Waymo Gets Uber Report Allegedly Crafted in Criminal Huddle

  • Alphabet unit bets document bolsters trade-secret theft case
  • Ruling can be appealed to federal judge as suit heads to trial

Fired Uber Exec Said to Forfeit $250 Million Payday

Uber Technologies Inc. lost a battle to prevent Waymo from seeing an internal report the Alphabet Inc. unit is betting will show that its former engineer colluded with the ride-hailing giant to steal driverless technology.

The ruling by U.S. Magistrate Judge Jacqueline Scott Corley in San Francisco may prove pivotal in a trade-secrets case headed to trial that could influence who wins the race to market self-driving cars. David A. Perlson, an attorney for Waymo, confirmed the ruling in a court hearing Wednesday.

Since Waymo sued in February, Uber and engineer Anthony Levandowski resisted turning over a due diligence report evaluating the risks associated with Uber’s acquisition of Otto LLC, the company Levandowski formed days after he quit Waymo. They argued it can’t be disclosed because it involves confidential communications between attorneys and clients.

Waymo claims that in 2015, Levandowski and Uber hatched a plan for him to steal more than 14,000 proprietary files, including the designs for lidar technology that helps driverless cars see their surroundings. Levandowski left Waymo in January 2016. Uber bought Otto in August for $680 million.

Levandowski Fired

Uber has denied Waymo’s trade-secret theft allegations and says its automation technology has been developed without significant input from Levandowski. The company fired Levandowski last month after a judge said the engineer should be threatened with termination for refusing to turn over evidence. Levandowski, who isn’t a defendant in the lawsuit, has declined to testify in the case, asserting his constitutional right against self-incrimination.

The due diligence report “likely contains information that is responsive to many of the questions Mr. Levandowski refused to answer," Waymo argued in a court filing. "Indeed, the withheld report may be the only source of much of this information."

Corley reviewed the report privately and told lawyers at a May 25 hearing that it’s important to the case. Waymo argued that because the report was produced by a cyber-security firm and not by lawyers, attorney confidentiality doesn’t apply. The company also contended the document doesn’t qualify for privacy protection because it may reveal fraudulent or criminal wrongdoing.

“You can’t claim a privilege over huddling together about what to do with stolen documents,” Waymo’s attorney, Charles Verhoeven, argued at the hearing. “There is very clear evidence that stolen documents were known about and were retained and continued to be held. And that in and of itself is a crime.”

Uber can appeal Corley’s decision to U.S. District Judge William Alsup, who is overseeing the lawsuit.
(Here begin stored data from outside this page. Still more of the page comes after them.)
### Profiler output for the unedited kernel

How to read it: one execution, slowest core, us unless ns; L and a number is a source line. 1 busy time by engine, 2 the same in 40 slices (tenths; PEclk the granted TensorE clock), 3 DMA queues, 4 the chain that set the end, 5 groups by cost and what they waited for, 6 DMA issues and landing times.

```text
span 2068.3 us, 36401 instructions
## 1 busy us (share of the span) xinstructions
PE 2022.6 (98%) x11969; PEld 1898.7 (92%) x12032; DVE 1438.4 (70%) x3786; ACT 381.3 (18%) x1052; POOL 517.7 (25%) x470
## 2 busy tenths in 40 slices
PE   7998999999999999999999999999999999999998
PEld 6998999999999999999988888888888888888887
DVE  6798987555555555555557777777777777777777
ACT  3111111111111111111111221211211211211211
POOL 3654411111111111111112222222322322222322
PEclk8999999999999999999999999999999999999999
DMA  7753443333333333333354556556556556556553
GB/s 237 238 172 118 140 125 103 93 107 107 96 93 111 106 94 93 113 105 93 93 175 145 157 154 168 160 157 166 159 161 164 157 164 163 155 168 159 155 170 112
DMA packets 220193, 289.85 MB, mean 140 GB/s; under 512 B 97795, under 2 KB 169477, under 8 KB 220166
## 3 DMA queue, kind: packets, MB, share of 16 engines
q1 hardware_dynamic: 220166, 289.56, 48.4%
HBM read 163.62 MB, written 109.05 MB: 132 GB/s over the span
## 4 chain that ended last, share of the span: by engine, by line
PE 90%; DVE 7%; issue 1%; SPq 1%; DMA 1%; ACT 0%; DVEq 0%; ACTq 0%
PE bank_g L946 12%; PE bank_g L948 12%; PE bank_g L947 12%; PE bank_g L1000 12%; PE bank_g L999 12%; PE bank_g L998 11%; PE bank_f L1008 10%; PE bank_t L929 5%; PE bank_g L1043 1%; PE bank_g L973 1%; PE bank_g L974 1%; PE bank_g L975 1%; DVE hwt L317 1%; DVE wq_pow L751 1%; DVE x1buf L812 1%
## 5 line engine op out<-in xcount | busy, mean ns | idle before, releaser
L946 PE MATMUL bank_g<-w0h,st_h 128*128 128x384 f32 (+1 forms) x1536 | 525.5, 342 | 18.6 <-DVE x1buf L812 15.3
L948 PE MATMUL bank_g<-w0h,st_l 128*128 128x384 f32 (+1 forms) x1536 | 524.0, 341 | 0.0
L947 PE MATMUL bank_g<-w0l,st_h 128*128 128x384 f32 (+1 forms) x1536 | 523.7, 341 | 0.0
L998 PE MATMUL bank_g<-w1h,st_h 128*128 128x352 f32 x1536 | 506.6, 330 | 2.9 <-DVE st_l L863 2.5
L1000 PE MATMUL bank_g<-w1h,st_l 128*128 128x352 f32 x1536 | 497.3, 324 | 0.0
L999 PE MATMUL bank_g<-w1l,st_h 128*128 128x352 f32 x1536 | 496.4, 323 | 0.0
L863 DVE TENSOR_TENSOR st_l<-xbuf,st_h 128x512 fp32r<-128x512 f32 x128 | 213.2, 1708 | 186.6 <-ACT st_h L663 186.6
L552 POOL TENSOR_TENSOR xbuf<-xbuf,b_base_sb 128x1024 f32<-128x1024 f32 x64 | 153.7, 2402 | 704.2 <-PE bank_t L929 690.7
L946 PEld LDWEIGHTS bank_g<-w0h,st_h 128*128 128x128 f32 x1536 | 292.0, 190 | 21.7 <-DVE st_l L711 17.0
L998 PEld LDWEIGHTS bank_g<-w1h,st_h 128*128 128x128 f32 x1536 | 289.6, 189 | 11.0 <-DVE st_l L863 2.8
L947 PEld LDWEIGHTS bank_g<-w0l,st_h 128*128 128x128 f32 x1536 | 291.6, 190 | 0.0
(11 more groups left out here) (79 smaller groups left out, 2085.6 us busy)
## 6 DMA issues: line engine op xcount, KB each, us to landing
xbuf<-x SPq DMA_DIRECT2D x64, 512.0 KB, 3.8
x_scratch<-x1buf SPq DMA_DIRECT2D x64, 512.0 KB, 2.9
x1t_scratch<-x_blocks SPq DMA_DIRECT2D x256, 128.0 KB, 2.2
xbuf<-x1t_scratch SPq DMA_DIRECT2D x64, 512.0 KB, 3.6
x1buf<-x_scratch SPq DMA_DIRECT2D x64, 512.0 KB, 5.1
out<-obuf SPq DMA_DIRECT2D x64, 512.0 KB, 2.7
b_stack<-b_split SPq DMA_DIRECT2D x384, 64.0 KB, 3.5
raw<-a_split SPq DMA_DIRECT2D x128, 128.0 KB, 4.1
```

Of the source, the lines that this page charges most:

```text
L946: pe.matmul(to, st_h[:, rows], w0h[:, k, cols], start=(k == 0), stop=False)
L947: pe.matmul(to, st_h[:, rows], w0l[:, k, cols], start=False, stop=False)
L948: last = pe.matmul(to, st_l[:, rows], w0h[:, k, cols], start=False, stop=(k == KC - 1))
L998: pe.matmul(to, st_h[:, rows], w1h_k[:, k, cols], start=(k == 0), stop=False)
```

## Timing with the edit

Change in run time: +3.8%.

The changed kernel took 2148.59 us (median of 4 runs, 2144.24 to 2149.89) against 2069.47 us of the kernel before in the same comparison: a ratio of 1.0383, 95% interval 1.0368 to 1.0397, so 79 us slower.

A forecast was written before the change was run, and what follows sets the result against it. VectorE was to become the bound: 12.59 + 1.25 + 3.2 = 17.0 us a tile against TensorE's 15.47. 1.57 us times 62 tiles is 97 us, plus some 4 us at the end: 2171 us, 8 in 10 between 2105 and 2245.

Alsup asked federal prosecutors to investigate Waymo’s claims after concluding the company made a “compelling” showing that Levandowski absconded with its files and that Uber “knew or should have known" Levandowski took the proprietary files from Waymo when it brought him aboard.

Uber spokesman Matt Kallman declined to comment on the ruling. A lawyer for the company said in court Wednesday that it will decide Thursday whether to appeal the decision.

The case is Waymo LLC v. Uber Technologies Inc., 17-cv-00939, U.S. District Court, Northern District of California (San Francisco).